Ему надоело быть щуплым и слабым. Гибким, умничающим, увертливым — все это было ему уже неинтересно. Дожив до двадцати девяти, Вилл захотел вырасти. Захотел перемещаться в пространстве с уверенной легкостью, с властностью. Хватит уже дергаться и приплясывать, словно нервный мальчишка. Хватит шутки шутить. Пора обратиться в человека, которого стоит побаиваться, который не желает оправдываться ни в чем.
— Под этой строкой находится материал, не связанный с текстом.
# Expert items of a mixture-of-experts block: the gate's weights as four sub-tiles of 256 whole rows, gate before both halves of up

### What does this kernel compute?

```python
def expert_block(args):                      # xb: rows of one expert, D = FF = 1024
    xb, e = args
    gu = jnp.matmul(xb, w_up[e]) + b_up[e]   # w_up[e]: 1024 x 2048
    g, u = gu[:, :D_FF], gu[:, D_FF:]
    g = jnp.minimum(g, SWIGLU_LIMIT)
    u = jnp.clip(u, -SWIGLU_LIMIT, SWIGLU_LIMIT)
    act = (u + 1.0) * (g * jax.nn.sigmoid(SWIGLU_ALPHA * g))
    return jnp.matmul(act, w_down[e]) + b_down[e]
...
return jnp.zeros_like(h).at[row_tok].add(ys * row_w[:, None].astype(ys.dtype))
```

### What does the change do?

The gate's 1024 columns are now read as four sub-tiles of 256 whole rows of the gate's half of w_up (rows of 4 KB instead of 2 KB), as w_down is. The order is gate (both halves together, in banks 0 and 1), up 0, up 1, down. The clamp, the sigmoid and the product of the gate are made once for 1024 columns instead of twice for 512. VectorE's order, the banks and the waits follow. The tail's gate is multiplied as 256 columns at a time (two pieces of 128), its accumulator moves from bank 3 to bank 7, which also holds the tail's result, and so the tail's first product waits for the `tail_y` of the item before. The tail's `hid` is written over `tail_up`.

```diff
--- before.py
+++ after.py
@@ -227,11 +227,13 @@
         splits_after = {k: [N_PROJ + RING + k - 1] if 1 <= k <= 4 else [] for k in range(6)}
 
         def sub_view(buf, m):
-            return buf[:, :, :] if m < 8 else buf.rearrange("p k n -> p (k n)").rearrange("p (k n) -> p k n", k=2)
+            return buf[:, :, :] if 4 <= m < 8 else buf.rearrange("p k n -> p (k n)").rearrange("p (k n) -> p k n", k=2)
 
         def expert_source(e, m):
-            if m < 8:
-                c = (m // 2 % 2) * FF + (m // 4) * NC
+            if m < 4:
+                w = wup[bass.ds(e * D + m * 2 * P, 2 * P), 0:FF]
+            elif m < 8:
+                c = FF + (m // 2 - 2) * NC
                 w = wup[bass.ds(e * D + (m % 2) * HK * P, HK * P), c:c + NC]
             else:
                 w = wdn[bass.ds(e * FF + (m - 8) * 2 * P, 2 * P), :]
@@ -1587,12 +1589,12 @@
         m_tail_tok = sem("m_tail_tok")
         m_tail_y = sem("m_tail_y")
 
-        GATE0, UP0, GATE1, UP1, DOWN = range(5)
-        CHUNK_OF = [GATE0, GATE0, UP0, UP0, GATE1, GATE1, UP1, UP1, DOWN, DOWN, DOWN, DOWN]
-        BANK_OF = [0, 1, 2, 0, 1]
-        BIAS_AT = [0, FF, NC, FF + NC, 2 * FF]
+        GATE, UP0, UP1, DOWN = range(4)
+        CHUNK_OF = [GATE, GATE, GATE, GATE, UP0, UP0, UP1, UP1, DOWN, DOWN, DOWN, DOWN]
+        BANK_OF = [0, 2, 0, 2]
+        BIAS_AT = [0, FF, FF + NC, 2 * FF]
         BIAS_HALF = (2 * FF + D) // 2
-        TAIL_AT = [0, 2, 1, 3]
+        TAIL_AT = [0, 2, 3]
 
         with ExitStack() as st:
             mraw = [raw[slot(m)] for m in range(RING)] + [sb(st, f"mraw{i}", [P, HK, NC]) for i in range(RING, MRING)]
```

И он начал посещать находившийся на окраине города спортивный зал. Посещать исправно, одолевая холодный, смятенный стыд. Он стыдился своего тела, тела расставшегося с молодостью мальчишки, и стыдился желания приукрасить его. Куда легче быть циничным, демонстративно хилым. Куда легче сидеть в барах и отпускать шуточки. Теперь он признал это — признал в себе тщеславие такого рода. Теперь он жаждал того, чего жаждут глупцы, разделил их веру в телесную крепость. И потому, подрагивая от смущения, продолжал потеть в спортивном зале. Приезжал туда после школы и делал что положено. Выбранный им зал находился в Мэлдене, в едва сводившем концы с концами торговом центре, вдали от привычных орбит мира, в котором он жил. Здесь обливались на велотренажерах потом стареющие мужчины. Сюда приходили компании мускулистых подростков с уже вышедшими из моды прическами, поднимавших немыслимые тяжести и подбадривавших друг друга громким сквернословием. Эти мальчишки вполне могли приходиться братьями его давнему другу Биффу — громогласно самоуверенные, влюбленные в собственную пригожесть и готовые прикончить любого мужчину, который попытается разделить с ними эту любовь. Вилл держался особняком. Он презирал их и против воли своей любовался ими, бросая на юнцов взгляды поверх коврового покрытия с разбросанными по нему гантелями и тренажерами.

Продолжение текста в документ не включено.